:: Exercise goal ::
Wherever the string "xcount" shows up in the data below, copy the whole line.

[Opening Data records section]

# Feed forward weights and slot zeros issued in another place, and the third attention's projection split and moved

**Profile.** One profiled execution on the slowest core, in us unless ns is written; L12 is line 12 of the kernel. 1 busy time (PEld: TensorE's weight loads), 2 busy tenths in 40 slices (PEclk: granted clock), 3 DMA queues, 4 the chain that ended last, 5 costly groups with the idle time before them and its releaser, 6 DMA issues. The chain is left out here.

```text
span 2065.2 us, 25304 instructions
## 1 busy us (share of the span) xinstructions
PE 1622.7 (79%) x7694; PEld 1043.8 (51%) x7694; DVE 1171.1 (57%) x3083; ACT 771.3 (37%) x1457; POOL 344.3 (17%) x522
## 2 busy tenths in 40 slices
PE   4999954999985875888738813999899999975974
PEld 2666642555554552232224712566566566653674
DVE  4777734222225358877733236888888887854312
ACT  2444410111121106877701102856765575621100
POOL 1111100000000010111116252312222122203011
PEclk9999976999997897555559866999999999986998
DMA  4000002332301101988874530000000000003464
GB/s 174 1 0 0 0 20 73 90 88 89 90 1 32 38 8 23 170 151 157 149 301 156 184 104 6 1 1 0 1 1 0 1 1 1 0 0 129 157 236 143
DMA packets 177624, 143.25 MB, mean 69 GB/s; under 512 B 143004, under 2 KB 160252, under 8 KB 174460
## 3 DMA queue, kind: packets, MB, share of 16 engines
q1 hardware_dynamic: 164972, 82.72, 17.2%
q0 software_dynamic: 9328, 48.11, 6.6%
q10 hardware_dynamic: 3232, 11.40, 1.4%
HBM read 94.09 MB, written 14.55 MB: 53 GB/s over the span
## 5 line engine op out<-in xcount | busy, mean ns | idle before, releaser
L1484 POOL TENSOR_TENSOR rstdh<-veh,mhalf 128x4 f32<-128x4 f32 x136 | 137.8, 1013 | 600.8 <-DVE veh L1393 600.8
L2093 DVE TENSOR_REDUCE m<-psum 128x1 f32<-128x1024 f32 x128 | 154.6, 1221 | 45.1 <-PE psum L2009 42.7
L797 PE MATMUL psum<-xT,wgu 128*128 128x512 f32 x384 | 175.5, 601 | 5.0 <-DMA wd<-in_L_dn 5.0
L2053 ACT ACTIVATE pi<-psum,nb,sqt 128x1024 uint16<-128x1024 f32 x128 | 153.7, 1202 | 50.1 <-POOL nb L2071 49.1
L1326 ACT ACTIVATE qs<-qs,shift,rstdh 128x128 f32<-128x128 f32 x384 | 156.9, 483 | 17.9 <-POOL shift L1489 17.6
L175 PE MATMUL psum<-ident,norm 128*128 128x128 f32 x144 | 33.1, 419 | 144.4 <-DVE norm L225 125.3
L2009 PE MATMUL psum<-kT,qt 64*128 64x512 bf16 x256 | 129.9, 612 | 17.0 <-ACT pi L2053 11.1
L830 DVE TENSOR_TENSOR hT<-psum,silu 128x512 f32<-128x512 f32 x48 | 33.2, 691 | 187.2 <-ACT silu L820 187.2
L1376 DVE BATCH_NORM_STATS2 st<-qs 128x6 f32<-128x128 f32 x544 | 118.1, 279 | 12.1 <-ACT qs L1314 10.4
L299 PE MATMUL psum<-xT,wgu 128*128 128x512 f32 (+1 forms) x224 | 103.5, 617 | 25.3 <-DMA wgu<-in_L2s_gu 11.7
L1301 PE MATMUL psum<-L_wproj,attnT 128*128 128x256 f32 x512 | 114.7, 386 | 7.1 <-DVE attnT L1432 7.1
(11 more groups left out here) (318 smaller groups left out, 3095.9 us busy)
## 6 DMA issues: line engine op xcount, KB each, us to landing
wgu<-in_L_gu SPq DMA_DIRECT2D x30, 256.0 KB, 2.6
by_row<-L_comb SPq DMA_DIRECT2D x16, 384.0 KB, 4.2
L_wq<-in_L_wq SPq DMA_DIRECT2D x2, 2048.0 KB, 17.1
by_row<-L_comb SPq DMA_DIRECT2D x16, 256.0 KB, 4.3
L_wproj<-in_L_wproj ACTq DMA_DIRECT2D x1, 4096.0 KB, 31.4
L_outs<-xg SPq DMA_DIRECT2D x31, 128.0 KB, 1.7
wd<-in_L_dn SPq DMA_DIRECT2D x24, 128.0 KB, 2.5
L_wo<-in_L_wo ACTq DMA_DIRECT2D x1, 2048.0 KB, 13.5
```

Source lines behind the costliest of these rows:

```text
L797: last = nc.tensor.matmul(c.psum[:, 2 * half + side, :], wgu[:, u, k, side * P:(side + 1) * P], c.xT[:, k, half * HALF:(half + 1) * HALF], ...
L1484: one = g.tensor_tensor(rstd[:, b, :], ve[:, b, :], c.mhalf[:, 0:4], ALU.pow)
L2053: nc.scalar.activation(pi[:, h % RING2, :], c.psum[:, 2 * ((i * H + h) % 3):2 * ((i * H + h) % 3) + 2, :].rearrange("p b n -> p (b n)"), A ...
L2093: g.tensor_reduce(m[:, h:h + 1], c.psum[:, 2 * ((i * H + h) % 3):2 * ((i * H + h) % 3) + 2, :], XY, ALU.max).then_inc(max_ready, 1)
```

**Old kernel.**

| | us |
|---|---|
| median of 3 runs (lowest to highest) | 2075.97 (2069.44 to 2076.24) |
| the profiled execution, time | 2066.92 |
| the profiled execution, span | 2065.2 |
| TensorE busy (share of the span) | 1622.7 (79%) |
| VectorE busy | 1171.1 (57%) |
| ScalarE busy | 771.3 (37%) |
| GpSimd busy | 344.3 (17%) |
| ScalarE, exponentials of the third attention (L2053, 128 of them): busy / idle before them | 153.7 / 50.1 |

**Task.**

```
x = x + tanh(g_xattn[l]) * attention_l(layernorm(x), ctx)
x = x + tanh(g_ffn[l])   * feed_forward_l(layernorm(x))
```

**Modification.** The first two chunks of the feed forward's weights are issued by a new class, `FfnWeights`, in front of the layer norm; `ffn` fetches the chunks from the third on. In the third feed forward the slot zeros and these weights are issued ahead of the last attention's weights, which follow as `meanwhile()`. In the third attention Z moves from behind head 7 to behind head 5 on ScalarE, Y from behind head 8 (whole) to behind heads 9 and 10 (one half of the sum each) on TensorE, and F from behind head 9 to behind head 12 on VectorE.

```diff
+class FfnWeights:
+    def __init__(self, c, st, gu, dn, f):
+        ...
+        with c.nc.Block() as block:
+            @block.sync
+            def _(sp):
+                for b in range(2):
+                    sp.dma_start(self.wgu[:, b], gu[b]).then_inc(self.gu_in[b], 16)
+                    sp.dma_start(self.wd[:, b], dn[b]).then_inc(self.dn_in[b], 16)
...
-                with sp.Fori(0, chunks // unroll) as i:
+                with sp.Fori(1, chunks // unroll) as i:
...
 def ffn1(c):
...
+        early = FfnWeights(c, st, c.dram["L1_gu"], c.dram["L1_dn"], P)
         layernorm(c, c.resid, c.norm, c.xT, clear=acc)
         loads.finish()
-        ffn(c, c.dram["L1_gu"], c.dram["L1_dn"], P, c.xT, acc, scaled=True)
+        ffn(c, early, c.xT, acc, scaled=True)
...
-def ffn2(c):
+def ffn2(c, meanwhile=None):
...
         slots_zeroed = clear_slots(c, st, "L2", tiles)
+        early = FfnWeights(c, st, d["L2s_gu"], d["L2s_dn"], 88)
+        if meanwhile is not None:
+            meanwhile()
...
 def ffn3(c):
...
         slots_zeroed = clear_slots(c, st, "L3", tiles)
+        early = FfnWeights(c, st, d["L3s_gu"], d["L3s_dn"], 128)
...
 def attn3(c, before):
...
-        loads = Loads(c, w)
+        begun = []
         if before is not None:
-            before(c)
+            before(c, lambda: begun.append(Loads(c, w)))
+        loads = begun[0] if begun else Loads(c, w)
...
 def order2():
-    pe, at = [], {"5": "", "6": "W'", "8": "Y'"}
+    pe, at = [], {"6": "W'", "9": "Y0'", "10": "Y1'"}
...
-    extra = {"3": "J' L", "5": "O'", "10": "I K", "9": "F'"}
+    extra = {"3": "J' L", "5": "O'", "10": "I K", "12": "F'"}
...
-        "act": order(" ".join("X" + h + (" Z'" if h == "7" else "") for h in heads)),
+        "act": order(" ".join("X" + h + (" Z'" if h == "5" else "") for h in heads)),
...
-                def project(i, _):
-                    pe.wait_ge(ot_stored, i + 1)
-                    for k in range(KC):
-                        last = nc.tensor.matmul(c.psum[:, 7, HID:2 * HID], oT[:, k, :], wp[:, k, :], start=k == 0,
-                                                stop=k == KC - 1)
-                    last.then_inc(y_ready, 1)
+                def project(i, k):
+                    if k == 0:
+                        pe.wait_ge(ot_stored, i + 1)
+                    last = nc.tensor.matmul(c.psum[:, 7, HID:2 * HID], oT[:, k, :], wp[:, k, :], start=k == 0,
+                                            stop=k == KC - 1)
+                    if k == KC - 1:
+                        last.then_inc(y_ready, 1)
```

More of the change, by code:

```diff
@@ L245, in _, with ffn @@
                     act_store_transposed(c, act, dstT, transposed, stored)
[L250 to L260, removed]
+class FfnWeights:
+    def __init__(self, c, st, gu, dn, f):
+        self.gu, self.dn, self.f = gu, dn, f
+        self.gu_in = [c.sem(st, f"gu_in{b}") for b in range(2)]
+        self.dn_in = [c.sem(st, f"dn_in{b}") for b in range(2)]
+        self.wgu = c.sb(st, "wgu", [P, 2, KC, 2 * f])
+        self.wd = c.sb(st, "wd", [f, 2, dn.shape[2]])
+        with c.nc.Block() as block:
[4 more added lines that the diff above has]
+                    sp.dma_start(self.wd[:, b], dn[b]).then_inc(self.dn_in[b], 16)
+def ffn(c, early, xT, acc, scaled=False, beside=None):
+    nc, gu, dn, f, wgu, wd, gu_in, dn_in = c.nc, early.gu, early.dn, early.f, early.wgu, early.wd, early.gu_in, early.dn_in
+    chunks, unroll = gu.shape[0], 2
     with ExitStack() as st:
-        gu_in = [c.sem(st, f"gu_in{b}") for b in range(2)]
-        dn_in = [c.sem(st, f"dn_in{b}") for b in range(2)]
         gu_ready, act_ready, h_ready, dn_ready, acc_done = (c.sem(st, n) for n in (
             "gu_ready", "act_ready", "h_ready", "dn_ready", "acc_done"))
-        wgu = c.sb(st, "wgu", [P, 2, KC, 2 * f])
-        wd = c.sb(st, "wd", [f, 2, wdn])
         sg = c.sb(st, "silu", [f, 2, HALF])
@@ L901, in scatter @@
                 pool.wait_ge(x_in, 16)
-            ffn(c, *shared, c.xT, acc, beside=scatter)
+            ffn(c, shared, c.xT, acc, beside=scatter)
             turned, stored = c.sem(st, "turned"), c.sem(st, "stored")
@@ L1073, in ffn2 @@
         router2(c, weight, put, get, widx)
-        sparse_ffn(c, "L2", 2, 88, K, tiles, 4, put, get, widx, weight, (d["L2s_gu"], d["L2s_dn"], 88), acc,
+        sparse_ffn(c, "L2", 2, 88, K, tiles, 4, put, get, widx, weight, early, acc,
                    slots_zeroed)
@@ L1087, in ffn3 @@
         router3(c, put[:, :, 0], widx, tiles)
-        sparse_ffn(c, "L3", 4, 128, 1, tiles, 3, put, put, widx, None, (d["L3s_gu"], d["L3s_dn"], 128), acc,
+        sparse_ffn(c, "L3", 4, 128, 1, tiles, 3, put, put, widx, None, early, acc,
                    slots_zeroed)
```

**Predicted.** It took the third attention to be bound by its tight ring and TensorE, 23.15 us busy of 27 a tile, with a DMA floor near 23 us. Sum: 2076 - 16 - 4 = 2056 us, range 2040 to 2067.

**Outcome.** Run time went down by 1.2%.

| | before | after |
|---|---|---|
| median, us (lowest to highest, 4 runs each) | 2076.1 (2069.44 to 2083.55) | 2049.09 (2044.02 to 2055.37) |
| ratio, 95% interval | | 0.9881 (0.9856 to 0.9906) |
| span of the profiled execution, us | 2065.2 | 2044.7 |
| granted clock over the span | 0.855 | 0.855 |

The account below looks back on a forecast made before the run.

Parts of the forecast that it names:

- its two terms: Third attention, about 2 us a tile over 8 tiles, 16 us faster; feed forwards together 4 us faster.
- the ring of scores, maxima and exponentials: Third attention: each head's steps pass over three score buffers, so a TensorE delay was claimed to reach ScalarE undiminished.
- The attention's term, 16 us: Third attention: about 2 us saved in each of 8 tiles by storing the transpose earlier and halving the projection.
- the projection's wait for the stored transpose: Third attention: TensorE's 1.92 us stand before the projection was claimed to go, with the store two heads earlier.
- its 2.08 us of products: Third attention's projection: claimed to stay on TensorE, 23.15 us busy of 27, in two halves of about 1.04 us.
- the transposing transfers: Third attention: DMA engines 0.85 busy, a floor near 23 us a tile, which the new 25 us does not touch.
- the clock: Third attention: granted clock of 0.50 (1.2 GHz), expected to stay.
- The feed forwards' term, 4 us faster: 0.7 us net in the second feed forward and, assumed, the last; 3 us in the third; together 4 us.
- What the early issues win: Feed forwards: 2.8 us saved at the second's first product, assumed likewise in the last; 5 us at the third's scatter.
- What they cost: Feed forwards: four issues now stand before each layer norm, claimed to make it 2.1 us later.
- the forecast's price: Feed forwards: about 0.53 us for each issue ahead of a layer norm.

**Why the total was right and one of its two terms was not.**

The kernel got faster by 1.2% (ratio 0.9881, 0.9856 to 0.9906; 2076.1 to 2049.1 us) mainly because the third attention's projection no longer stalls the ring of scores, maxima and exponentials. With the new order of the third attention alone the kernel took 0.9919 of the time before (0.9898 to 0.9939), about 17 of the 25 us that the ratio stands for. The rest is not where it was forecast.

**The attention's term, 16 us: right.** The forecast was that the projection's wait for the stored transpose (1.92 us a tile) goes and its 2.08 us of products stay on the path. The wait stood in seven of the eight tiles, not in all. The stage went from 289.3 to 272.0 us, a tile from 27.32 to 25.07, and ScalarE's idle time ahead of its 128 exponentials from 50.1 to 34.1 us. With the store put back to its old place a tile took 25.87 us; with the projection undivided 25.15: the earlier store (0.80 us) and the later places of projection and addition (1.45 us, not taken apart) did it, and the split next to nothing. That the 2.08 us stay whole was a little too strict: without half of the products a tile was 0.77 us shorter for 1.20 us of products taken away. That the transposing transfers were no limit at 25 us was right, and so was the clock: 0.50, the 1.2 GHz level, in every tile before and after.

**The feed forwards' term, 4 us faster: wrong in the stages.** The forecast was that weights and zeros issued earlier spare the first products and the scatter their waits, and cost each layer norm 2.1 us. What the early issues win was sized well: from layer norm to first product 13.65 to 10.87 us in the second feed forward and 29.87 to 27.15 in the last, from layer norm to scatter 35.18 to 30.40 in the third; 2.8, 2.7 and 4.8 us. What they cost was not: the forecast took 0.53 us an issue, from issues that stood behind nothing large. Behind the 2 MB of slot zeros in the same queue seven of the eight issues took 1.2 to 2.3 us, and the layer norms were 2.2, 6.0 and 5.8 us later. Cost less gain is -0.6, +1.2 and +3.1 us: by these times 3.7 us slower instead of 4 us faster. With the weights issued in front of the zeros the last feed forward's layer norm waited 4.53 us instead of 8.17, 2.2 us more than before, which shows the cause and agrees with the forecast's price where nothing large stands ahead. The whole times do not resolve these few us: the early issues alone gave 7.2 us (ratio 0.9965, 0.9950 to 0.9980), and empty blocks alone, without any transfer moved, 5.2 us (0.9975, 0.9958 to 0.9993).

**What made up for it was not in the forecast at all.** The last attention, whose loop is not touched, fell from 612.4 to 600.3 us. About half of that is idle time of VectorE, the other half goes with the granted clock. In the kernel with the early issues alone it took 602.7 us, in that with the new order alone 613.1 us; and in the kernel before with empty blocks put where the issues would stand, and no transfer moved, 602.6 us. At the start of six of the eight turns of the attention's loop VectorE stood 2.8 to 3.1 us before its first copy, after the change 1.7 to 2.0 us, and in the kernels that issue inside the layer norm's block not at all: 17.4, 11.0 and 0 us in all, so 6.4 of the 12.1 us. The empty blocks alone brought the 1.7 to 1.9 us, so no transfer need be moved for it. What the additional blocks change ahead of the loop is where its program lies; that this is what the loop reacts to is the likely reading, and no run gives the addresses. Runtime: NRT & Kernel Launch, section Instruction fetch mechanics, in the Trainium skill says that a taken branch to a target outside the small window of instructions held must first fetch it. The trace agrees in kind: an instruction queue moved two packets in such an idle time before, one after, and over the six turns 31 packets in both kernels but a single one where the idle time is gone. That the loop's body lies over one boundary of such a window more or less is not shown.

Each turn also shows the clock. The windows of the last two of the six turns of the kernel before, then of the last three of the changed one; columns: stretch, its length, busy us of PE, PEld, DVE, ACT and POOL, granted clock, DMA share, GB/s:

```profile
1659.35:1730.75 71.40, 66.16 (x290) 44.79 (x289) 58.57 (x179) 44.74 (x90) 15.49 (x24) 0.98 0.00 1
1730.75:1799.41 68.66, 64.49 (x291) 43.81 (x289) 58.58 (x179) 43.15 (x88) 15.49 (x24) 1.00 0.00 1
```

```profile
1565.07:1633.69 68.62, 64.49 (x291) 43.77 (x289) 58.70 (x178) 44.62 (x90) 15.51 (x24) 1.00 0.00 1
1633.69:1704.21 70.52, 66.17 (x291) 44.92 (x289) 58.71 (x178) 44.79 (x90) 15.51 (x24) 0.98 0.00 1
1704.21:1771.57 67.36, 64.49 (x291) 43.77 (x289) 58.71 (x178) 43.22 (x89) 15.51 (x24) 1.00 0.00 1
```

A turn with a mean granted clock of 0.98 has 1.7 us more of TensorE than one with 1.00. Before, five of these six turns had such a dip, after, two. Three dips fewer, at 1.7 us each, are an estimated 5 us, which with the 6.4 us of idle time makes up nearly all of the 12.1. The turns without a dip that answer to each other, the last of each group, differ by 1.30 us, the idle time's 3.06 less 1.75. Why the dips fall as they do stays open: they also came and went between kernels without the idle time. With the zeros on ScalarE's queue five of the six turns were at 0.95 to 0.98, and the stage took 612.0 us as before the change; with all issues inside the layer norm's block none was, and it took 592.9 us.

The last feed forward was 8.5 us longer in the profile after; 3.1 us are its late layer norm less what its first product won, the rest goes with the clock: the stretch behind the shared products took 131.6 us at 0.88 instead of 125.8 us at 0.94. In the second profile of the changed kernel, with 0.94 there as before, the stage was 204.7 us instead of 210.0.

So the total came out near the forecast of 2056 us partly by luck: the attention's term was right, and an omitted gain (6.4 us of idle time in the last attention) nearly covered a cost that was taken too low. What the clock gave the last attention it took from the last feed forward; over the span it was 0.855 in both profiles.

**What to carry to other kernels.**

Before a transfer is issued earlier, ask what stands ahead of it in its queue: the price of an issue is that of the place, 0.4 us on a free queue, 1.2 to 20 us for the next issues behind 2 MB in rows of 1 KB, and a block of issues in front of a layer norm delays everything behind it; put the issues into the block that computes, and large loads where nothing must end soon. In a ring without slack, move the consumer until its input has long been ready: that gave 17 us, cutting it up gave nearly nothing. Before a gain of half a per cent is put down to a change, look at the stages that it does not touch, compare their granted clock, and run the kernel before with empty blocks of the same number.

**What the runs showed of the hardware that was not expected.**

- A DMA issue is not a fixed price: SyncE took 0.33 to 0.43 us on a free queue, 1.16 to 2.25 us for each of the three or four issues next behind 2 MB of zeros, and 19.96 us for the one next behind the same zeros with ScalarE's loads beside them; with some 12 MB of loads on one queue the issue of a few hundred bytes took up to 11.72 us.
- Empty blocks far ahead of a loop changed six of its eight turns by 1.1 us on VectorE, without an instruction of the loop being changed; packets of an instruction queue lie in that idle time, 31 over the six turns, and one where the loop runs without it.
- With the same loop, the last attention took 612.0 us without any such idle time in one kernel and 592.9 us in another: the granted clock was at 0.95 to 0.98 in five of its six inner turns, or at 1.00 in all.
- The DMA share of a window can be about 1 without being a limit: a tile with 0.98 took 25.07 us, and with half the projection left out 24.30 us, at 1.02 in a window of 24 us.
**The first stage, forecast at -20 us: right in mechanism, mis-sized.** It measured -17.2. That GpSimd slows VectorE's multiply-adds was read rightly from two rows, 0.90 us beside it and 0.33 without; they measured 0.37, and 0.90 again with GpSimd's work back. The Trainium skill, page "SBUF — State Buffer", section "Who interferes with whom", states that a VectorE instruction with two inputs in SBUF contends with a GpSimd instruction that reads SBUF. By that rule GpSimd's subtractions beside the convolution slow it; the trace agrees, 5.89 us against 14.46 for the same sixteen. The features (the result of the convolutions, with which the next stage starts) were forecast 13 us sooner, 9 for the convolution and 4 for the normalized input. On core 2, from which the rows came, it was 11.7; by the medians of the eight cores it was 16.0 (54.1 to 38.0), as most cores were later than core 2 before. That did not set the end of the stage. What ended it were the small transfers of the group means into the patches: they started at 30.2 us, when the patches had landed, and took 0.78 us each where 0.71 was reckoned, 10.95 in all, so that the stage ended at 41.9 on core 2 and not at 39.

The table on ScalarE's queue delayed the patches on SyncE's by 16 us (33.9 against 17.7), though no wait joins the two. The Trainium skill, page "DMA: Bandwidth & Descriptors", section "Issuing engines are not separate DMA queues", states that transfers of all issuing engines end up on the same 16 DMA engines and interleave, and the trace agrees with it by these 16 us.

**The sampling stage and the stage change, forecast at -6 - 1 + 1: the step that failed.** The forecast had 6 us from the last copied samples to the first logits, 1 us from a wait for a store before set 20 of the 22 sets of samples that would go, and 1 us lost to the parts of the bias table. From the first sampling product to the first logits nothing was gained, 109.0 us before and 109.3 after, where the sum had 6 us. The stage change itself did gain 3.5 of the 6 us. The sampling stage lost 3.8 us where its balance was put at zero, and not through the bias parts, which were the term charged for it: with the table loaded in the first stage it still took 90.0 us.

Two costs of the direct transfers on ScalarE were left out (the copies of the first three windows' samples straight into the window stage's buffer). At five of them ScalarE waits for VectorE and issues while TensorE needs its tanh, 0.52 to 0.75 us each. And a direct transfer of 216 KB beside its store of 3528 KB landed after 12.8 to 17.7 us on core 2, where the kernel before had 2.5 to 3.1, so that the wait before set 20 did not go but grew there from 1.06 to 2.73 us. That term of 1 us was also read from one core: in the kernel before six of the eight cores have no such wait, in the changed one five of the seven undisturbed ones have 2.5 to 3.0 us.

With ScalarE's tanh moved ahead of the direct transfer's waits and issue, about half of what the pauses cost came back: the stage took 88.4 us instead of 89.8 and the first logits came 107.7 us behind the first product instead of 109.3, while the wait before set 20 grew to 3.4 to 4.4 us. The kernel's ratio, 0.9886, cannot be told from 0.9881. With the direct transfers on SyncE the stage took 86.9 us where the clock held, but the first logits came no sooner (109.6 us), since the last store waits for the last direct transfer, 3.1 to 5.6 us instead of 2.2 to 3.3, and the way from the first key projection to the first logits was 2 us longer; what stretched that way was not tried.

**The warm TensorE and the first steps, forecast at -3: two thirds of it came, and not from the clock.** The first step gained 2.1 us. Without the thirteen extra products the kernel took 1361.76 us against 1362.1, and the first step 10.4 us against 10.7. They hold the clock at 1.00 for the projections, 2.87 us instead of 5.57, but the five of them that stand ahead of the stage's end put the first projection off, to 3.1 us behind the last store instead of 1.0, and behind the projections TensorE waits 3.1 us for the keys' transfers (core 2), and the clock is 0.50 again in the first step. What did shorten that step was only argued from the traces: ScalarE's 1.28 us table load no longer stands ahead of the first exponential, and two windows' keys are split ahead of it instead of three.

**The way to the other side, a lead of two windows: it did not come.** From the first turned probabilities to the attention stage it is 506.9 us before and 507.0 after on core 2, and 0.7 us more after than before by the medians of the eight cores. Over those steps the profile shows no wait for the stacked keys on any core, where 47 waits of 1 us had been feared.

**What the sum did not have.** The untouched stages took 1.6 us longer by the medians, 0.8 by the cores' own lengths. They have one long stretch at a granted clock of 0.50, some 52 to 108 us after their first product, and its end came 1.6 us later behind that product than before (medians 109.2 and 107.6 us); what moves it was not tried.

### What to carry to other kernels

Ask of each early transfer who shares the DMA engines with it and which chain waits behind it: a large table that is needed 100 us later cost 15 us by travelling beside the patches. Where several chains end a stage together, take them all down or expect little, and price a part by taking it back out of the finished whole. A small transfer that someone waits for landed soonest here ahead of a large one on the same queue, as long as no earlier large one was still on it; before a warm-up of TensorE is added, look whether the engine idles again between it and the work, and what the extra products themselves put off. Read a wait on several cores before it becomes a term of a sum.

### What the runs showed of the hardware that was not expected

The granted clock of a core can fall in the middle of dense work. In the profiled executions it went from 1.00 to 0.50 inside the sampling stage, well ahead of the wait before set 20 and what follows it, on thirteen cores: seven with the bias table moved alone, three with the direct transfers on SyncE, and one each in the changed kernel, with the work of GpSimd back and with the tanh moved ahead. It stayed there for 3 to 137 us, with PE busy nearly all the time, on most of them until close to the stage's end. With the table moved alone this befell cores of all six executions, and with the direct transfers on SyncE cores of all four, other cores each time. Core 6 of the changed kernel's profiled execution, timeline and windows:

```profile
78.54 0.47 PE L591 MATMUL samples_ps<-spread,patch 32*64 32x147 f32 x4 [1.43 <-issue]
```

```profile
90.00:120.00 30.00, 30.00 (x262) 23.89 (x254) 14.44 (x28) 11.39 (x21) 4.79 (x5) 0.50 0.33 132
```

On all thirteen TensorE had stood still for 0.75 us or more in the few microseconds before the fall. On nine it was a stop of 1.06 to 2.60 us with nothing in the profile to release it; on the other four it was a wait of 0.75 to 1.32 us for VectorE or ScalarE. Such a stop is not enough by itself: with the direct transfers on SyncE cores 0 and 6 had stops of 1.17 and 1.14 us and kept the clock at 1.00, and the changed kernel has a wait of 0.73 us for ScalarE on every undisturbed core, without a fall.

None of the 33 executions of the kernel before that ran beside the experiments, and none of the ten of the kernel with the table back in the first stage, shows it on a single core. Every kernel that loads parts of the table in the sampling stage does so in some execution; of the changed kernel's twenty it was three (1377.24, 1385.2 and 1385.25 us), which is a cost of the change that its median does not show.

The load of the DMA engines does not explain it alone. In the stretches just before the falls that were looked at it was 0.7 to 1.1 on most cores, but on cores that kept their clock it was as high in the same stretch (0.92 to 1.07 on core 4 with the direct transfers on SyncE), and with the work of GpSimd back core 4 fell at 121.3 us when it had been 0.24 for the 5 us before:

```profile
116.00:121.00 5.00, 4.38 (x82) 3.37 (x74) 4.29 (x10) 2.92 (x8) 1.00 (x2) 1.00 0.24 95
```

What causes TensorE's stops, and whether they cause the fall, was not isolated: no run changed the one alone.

[Closing Data records section]

:: Result ::
## 5 line engine op out<-in xcount | busy, mean ns | idle before, releaser
## 6 DMA issues: line engine op xcount, KB each, us to landing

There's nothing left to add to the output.